Rolled edges are made out of stuffing and are the sausage like shapes around the outside edges of the chair. They are so important to the form of your piece and they soften the top cover away from the edge of the rough frame so it doesn't wear out.
Without a shadow of a doubt rolled edges, for some learners, are the most technical processes to master. The object of the tutorials in this section is to treat the subject so simply, but so exhaustively, that anyone handy with tools can, from the instructions given here, successfully acquire the skills to make, or repair, a rolled edge that will last for decades.
Rolled edges are so important because they form the basis of our stuffing's and, even when covered with our top cover can still be seen and felt so there is no hiding place if they are wibbly wobbly, saggy or loose!
Whatever your level of expertise -- from beginner to more advanced improver -- this section will assist you in giving your project the professional finish it deserves!
The video tutorials here are concerned only with fitted top covers - loose cover making is a different trade, but you will find a comprehensive lesson on how to make a loose cover for a chair seat cushion on this website because that is what we commonly come across to complement our mainly fitted covers.
What type of fabric?
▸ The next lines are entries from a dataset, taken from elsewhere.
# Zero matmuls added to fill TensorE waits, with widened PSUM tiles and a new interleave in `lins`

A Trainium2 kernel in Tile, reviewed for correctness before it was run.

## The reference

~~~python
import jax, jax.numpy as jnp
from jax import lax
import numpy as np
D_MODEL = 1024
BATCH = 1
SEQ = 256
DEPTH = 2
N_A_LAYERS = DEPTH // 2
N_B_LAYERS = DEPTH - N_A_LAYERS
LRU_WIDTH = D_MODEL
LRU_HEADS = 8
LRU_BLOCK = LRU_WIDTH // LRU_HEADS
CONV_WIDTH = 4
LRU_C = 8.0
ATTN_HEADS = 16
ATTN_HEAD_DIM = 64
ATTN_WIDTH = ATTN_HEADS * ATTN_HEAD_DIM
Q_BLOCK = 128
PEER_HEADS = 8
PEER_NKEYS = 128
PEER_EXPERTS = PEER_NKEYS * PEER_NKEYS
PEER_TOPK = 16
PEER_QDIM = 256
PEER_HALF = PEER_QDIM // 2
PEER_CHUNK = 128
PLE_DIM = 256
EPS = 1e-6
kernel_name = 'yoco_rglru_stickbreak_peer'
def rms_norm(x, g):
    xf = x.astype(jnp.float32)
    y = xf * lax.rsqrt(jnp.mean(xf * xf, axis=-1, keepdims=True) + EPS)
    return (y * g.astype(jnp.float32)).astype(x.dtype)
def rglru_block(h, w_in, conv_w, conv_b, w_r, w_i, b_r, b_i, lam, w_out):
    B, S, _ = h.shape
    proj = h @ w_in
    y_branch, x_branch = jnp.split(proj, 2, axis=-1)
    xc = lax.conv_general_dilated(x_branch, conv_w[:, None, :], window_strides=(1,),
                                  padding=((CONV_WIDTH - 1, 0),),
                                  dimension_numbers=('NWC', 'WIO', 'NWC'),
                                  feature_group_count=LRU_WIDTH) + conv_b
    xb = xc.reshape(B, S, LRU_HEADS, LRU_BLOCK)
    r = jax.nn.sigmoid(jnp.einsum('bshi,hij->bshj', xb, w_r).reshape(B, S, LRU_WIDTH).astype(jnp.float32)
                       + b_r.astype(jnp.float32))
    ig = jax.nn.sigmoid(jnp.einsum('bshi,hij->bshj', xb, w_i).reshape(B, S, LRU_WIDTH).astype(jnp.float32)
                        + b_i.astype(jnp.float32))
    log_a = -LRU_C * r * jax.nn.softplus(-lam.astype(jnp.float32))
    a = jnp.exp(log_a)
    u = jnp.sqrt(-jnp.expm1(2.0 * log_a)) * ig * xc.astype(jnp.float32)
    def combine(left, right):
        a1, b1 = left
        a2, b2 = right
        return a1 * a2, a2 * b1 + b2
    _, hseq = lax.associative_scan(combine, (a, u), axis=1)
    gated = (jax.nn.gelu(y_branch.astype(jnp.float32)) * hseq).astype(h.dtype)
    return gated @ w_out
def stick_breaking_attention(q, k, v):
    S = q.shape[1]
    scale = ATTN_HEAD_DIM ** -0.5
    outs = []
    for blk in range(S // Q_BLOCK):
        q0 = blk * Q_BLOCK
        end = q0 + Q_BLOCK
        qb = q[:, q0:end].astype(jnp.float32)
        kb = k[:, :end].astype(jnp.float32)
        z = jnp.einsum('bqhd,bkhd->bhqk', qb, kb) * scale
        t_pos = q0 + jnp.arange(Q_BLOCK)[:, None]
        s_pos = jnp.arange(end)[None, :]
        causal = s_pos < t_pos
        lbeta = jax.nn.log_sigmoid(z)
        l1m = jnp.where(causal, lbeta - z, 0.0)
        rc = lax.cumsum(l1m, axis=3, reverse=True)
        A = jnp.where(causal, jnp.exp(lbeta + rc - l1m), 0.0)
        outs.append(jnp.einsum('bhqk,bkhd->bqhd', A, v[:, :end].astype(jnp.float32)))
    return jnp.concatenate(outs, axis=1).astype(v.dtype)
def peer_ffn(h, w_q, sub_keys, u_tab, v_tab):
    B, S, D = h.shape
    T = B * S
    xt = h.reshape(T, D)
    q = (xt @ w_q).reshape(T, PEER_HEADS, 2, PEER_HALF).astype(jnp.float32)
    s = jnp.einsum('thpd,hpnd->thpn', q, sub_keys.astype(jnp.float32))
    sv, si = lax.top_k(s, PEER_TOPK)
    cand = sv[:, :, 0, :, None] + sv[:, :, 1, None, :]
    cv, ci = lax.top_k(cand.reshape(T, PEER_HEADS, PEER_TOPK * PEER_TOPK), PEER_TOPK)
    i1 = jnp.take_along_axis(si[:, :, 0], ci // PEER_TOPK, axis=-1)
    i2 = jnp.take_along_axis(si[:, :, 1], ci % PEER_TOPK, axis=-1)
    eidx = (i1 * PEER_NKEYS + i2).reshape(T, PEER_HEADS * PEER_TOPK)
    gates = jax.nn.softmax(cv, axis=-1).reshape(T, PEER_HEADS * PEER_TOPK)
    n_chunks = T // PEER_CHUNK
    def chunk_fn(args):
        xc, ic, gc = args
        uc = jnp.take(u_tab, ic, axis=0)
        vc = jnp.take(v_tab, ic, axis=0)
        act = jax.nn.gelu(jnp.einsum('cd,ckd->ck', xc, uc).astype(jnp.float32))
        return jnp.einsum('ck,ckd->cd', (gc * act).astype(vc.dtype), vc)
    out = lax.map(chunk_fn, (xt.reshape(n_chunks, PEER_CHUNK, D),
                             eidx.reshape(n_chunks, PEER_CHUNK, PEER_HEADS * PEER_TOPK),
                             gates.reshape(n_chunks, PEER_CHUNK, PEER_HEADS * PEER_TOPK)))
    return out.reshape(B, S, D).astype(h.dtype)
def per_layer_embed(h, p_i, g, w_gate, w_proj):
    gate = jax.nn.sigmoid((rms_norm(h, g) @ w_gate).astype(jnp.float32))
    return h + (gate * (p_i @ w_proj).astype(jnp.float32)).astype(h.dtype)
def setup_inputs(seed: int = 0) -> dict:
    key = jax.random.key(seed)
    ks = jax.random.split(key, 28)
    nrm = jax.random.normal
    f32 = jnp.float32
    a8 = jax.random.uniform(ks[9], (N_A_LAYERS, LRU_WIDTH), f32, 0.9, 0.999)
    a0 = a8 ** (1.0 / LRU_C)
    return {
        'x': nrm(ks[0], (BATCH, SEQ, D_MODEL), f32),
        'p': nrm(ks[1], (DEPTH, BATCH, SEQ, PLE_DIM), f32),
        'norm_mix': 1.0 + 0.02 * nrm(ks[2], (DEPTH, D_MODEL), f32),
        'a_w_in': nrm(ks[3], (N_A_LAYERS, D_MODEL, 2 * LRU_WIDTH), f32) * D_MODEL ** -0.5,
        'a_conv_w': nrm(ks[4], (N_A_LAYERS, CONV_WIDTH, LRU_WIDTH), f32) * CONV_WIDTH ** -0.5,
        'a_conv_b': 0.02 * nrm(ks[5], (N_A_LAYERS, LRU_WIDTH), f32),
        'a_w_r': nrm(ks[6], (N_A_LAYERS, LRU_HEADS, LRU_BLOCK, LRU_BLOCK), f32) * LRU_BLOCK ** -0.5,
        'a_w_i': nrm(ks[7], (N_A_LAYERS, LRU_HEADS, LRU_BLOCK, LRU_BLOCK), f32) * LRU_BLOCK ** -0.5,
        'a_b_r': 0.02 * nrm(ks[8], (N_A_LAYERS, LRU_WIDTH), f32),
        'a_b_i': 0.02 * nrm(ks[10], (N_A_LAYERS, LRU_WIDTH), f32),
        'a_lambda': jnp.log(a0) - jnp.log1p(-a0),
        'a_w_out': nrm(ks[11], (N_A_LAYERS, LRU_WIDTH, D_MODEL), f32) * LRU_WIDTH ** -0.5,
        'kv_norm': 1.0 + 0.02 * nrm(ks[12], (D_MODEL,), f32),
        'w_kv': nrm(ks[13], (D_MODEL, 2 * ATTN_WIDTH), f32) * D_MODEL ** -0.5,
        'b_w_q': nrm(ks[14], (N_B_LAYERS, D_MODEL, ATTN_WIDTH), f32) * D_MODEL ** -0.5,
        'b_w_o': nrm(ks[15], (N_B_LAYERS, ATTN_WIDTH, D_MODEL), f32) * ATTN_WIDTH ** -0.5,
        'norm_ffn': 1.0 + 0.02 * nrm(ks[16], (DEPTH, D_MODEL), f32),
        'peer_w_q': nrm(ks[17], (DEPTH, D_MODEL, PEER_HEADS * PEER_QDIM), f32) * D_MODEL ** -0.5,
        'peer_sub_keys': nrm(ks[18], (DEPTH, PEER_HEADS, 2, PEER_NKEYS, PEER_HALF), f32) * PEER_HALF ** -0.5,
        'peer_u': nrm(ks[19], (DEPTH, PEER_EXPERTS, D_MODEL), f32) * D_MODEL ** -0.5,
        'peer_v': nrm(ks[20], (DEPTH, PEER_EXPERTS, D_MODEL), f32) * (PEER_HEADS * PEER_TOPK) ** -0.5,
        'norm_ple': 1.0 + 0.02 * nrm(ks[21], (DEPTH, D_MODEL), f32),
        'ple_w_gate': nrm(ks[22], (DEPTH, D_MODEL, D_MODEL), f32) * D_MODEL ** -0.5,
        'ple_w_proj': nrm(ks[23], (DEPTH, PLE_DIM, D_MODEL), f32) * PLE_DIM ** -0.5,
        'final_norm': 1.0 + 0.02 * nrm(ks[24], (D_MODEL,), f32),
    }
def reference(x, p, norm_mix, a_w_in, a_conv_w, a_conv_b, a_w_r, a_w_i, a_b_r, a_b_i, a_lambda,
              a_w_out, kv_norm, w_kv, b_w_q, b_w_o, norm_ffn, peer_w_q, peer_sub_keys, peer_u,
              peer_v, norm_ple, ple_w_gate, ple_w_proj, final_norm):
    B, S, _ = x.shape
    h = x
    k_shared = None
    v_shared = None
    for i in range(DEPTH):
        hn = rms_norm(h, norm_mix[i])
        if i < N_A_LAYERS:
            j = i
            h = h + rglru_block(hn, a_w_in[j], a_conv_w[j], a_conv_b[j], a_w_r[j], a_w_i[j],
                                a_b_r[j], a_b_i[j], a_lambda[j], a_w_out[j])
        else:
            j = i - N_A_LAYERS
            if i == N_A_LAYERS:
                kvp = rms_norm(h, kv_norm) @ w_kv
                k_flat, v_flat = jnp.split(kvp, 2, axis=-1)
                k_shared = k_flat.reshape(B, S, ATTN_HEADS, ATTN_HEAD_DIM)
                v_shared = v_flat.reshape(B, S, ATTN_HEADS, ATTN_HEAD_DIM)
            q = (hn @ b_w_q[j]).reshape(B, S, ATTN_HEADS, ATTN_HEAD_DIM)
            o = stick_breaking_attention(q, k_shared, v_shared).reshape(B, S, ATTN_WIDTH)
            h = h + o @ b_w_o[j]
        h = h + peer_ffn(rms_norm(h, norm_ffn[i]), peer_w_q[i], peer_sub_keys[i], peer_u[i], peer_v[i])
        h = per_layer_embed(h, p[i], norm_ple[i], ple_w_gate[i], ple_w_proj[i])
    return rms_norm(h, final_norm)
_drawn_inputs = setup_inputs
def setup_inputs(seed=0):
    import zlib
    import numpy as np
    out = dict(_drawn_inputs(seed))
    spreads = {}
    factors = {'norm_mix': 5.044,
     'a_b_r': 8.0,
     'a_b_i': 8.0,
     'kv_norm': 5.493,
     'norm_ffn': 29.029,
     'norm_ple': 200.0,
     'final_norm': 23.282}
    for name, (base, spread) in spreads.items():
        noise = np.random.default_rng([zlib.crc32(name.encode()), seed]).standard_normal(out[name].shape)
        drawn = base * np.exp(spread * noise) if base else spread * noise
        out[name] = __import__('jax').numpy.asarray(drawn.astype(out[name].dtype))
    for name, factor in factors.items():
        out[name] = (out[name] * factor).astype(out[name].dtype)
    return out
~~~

How much fabric do I need? How do I deal with a pattern repeat? How do I prepare and cut out my precious top cover and fit it my project? All these questions and more are answered in this category.
This is the culmination of all your work and it's the part everyone sees so we have to get it right!
You will see each key stage demonstrated on a wide variety of shapes, sizes and styles of chair and a sofa. This will help you adapt the techniques to the unique requirements of your particular piece.
As we near the completion of our projects it's such fun to play around with different finishes to complement the final look. In upholstery we have braids and cords, either off the shelf, or handmade, to choose from. You will need access to a sewing machine to make your own single and double piping.
Indulge in this section to give you inspiration to give a totally bespoke finish.
Help is at hand in this section to assist you with the art of deep buttoning. It's really not as difficult as it looks and this step by step guide will help you start from scratch or use an original pad.
Loose covers require real precision!
A lot of chairs and sofas have a loose cushion either on the seat or back or both. They are much more substantial than a scatter cushion. This detailed demonstration by Alison's colleague Deborah Good shows how to construct a boxed, piped seat cushion with a concealed zip for easy removal.
You will also need a sewing machine.